> [What to produce] Pull every line holding the string "packets" from the records below.

> [Dataset items]
====================
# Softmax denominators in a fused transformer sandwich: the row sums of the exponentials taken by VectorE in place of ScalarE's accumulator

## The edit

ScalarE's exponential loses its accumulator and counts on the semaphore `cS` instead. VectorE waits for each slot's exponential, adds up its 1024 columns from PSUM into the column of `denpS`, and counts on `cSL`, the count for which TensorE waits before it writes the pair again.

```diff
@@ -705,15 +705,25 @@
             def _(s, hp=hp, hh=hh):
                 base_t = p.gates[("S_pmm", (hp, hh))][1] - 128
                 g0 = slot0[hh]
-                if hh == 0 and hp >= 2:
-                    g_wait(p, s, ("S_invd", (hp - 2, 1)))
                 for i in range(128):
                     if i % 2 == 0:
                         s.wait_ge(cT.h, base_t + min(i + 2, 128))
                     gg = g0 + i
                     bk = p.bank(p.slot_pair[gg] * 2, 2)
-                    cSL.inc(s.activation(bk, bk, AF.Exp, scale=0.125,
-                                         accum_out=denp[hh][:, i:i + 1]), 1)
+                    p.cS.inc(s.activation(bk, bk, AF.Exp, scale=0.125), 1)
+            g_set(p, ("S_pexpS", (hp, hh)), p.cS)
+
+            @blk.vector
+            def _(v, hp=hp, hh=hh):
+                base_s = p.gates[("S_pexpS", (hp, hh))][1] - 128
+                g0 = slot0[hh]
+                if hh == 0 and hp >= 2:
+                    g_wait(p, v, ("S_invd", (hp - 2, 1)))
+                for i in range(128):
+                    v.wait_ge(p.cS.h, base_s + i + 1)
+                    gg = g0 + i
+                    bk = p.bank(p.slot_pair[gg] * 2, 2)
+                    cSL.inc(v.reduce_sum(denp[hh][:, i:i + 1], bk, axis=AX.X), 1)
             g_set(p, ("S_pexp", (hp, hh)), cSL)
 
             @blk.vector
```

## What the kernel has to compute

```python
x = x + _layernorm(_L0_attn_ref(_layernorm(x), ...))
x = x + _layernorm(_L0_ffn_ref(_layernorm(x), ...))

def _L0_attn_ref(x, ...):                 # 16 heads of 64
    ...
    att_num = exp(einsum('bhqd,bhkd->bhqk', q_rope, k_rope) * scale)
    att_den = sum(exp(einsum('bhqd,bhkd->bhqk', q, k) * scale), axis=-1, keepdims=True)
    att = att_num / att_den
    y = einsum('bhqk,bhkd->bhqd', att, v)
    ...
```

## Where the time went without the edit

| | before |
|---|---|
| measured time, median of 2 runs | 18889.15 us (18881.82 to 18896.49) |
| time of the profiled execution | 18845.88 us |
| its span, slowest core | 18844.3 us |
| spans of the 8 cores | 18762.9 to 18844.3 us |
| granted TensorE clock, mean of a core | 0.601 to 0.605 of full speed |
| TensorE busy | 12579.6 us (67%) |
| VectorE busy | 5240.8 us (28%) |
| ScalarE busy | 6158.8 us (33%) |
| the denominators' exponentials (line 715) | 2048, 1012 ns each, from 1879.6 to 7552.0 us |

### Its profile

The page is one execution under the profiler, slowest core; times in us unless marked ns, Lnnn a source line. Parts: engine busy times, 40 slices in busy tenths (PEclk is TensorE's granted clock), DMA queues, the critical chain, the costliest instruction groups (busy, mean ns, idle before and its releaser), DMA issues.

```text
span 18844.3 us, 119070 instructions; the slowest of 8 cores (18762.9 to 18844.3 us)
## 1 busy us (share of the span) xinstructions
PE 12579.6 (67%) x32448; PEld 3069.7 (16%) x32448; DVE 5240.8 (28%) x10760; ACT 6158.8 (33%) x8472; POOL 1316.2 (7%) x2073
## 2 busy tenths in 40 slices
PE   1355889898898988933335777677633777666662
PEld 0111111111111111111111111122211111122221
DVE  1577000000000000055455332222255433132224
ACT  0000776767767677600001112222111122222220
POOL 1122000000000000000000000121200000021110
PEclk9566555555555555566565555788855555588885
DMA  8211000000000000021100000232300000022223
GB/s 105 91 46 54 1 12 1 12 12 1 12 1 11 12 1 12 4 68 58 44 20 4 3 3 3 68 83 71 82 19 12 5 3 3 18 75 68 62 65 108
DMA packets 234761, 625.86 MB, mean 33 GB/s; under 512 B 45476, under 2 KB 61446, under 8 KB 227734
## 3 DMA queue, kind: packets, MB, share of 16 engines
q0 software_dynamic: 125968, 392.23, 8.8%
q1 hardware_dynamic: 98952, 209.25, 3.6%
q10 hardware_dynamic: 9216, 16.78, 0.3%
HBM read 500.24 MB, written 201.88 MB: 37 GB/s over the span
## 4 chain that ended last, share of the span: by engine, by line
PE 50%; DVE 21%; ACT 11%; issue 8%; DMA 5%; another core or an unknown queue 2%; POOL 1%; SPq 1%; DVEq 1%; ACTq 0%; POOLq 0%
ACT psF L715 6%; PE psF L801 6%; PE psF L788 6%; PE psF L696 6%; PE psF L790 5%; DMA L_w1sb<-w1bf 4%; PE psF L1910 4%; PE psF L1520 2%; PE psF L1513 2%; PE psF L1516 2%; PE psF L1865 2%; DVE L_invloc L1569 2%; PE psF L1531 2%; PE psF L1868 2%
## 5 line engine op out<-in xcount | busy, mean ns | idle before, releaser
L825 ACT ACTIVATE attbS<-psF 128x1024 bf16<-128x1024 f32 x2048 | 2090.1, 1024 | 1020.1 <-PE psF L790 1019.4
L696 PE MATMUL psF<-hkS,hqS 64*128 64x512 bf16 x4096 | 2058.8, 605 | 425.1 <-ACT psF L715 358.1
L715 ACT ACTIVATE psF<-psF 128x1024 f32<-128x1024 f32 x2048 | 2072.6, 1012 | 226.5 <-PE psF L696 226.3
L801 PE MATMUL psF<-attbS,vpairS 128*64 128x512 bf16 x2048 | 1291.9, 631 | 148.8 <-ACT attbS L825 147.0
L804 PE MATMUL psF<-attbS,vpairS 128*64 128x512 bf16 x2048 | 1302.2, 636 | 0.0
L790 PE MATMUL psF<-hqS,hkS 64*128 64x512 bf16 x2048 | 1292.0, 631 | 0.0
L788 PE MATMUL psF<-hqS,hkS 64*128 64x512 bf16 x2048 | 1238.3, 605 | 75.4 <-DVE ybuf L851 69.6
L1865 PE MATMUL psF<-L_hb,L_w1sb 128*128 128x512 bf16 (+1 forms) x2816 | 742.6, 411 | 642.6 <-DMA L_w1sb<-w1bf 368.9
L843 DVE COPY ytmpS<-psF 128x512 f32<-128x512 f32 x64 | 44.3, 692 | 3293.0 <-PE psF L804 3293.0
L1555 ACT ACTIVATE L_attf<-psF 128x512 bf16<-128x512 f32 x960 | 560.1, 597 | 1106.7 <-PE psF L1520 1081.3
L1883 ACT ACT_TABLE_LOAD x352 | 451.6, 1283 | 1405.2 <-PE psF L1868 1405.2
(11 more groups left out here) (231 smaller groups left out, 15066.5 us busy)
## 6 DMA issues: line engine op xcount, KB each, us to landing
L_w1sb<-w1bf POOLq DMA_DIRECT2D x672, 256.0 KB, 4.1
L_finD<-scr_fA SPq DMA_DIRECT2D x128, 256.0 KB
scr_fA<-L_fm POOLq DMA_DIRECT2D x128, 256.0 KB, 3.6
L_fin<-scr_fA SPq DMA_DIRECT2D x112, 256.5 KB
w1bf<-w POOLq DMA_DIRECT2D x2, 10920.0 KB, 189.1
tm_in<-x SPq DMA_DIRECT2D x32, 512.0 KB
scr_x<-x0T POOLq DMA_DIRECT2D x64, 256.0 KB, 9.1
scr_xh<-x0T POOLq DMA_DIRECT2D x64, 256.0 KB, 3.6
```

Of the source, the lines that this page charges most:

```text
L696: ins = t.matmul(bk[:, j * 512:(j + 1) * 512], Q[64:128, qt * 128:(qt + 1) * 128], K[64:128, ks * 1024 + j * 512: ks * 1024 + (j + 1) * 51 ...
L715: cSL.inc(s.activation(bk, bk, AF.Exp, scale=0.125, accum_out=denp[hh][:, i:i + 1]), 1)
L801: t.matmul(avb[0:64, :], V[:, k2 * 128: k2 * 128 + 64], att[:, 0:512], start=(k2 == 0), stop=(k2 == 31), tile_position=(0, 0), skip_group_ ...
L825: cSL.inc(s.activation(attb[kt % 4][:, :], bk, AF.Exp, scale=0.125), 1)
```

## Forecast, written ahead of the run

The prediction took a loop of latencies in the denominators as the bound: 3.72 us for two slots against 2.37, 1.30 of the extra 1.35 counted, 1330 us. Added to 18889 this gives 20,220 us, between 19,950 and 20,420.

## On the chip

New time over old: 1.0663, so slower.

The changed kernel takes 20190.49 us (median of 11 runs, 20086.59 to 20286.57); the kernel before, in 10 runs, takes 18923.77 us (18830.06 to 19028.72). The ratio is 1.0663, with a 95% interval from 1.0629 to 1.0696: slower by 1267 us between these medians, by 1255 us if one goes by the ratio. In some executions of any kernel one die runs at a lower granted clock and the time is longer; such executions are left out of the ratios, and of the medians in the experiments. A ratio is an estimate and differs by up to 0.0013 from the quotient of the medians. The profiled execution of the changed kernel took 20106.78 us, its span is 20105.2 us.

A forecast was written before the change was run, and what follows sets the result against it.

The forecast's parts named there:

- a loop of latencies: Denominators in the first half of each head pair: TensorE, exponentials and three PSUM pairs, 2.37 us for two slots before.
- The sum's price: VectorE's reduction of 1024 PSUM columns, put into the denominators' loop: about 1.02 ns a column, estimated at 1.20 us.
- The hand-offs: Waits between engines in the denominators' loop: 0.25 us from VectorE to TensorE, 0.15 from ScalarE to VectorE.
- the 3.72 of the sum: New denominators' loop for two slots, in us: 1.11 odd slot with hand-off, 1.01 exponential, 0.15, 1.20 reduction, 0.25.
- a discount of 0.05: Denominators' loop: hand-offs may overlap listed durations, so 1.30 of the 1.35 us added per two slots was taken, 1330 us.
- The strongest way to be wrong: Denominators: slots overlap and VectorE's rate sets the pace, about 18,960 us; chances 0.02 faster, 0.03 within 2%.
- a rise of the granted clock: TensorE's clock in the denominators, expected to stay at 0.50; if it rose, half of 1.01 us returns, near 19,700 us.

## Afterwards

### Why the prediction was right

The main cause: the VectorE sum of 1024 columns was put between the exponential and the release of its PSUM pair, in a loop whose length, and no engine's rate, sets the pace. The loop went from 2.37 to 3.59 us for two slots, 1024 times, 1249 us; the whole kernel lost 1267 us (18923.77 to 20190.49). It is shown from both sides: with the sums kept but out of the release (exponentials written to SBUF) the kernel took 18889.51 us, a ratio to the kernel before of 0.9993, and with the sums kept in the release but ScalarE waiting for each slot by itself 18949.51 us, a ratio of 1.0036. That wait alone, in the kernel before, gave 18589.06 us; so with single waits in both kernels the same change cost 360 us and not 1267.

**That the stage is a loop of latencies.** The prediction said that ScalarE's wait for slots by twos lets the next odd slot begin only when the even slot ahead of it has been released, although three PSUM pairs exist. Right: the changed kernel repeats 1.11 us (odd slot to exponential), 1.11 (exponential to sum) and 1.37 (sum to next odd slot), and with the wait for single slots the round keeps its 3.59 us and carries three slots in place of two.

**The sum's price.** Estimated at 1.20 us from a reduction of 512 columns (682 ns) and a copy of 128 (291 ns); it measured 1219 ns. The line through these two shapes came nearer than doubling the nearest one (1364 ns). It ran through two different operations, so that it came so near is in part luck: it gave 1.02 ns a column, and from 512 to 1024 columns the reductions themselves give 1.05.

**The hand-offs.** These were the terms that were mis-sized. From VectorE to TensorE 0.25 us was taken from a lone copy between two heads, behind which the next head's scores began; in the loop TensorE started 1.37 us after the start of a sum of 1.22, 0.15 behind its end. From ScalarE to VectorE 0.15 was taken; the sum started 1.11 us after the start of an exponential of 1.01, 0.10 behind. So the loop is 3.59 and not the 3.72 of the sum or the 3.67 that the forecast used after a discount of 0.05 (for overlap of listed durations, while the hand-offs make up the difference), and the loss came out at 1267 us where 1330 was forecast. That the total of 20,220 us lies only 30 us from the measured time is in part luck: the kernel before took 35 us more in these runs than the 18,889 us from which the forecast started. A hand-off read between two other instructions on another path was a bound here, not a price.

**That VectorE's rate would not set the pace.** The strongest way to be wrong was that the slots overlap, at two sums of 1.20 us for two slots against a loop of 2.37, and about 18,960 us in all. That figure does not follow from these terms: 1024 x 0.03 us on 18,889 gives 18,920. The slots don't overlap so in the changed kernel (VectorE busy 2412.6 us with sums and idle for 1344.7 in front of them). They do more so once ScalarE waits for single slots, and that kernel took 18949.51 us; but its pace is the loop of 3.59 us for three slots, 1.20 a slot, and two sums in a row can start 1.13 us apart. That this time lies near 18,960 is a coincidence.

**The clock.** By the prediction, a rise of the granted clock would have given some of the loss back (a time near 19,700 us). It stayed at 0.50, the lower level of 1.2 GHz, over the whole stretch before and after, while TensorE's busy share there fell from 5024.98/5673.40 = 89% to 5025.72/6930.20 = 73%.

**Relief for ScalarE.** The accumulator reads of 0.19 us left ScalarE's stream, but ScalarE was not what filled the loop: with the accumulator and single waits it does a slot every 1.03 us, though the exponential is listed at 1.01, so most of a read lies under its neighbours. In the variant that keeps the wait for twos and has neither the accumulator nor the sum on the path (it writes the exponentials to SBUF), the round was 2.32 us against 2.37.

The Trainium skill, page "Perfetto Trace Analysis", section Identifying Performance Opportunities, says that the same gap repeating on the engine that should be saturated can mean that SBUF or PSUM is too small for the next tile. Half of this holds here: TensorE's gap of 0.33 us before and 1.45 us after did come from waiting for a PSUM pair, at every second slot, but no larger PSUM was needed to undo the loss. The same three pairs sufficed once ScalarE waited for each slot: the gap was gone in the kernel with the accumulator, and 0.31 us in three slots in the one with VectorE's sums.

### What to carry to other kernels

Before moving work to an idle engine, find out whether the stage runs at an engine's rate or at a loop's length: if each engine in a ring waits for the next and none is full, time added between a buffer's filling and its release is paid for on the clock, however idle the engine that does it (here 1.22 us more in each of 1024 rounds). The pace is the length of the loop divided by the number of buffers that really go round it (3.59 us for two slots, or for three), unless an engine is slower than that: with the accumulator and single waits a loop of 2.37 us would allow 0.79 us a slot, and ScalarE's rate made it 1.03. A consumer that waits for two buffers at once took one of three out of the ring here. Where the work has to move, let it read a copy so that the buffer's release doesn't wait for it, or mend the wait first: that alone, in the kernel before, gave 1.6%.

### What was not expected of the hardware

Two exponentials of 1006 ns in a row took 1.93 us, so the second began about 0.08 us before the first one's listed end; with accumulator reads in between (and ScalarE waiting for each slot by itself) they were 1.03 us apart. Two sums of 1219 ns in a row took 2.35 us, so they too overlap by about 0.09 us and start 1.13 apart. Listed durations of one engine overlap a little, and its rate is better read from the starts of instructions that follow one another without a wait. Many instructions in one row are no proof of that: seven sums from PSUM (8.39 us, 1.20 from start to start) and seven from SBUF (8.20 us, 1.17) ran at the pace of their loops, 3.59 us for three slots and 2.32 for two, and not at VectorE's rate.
====================
> [Solution]
DMA packets 234761, 625.86 MB, mean 33 GB/s; under 512 B 45476, under 2 KB 61446, under 8 KB 227734
## 3 DMA queue, kind: packets, MB, share of 16 engines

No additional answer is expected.